2004 Denver Annual Meeting (November 7–10, 2004)

Paper No. 8
Presentation Time: 10:00 AM


HARVEY, F. Edwin, School of Natural Resources, Univ of Nebraska, 113 Nebraska Hall, Lincoln, NE 68588-0517, STOTLER, Randy L., Earth Sciences, Univ of Waterloo, 200 University Ave. W, Waterloo, ON N2L 3G1, Canada and GOSSELIN, David C., School of Natural Resource Sciences and Conservation and Survey Division, Univ of Nebraska-Lincoln (UNL), 113 NH, Lincoln, NE 68516-0517, feharvey1@unl.edu

Recent Dakota Aquifer water quality surveys located a zone of Ca-SO4 groundwater in northeastern Nebraska with elevated SO4 concentrations (503-738 ppm), and depleted δ18O (-16.0 to -18.6 ‰) signatures (relative to local weighted mean annual precipitation; -7.4 ‰).
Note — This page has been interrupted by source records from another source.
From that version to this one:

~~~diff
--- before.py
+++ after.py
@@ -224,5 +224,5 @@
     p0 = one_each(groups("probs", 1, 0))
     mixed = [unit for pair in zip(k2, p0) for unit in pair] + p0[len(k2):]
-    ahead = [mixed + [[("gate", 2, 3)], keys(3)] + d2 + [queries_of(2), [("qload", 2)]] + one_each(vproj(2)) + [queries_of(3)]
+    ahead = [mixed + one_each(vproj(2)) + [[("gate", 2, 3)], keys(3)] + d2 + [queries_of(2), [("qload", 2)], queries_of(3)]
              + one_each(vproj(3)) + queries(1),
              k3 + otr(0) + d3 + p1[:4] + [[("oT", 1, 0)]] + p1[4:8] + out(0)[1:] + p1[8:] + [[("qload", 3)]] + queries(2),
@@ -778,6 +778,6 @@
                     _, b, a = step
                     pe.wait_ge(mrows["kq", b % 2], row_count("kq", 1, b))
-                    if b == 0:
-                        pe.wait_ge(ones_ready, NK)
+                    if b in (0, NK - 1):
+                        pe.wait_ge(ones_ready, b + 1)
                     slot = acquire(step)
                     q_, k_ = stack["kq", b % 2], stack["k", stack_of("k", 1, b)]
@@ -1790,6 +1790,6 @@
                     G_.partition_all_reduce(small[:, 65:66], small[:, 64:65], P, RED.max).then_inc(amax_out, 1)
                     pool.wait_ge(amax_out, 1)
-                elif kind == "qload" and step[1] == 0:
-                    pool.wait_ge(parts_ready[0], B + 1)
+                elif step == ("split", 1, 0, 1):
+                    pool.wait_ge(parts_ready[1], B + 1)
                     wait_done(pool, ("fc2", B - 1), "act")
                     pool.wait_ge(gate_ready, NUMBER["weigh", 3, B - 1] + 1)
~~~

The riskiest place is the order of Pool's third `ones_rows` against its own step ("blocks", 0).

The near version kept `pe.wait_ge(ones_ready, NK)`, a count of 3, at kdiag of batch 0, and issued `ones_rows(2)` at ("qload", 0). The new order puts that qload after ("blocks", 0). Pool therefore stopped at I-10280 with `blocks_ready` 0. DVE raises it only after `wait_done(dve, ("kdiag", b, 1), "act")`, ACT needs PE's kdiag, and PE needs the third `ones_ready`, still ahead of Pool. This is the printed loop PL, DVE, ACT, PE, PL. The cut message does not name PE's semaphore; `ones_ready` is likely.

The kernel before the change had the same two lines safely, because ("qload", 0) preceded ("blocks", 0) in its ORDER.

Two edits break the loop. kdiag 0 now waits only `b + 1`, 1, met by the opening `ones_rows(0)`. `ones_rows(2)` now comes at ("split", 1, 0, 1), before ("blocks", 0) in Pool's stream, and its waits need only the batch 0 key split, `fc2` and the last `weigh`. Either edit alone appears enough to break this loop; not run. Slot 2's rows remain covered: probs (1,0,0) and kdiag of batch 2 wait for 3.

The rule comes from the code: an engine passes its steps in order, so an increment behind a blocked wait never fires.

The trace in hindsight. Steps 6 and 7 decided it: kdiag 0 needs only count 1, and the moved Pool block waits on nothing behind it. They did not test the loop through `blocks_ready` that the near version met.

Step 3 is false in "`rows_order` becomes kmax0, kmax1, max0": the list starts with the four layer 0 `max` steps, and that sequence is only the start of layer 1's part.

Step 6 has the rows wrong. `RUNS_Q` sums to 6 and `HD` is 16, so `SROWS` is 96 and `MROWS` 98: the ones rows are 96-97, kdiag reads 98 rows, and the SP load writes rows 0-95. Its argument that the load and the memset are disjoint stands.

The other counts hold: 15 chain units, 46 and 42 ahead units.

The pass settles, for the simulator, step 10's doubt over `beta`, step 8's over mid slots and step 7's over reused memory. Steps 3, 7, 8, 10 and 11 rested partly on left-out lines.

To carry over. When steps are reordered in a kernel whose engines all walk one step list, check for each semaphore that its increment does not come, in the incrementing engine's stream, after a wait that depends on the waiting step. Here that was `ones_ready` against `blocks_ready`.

Initially, it was believed that these waters originated locally as recharge under cooler climates across the region during the late Wisconsinan glacial maximum, or possibly from infiltration of ice margin glacial meltwater. To further investigate this possibility, groundwaters were age dated using 3H and 14C. In addition, the waters' δ34S and δ18Osulfate compositions were determined to ascertain whether dissolved sulfate was from shallow dissolution of terrestrial sulfides found locally within the overlying glacial and sedimentary deposits, or from more regional scale evaporite dissolution within deeper, underlying sediments. Tritium was not detected in the high SO4 waters, and corrected 14C ages range from 7,494 to 47,463 ypb, with the age of most waters being in excess of 17,000 ybp. The δ34S (3.2 to 15.4 ‰) and δ18Osulfate (8.0 to 11.5 ‰) results suggest that the majority of the waters derived their dissolved SO4 from the dissolution of evaporites, which are not present locally within the Dakota Sandstone, rather than terrestrial sulfides. Combined, these results suggest that another origin for the waters might be more plausible. Within the Dakota Aquifer in southeastern South Dakota, there is a zone of high sulfate water that has been shown to have originated as recharge within the Black Hills region some 725 km to the west. This water flowed eastward within the underlying Madison Aquifer and subsequently migrated upward into the Dakota Aquifer where it is present today. Comparison of Nebraska’s Dakota Ca-SO4 groundwaters with those in South Dakota suggests that they may share a common origin and transport history. Black Hills Madison Limestone groundwaters have δ18O (-17 ‰), and δ34S (+12 ‰) compositions that are similar to those in Nebraska, and 14C ages are consistent with calculated regional transport times across the aquifer. Thus, another explanation might be that the anomalous groundwaters in the Dakota Aquifer of northeastern Nebraska result from regional cross-formational groundwater migration, and not from local Wisconsinan age recharge.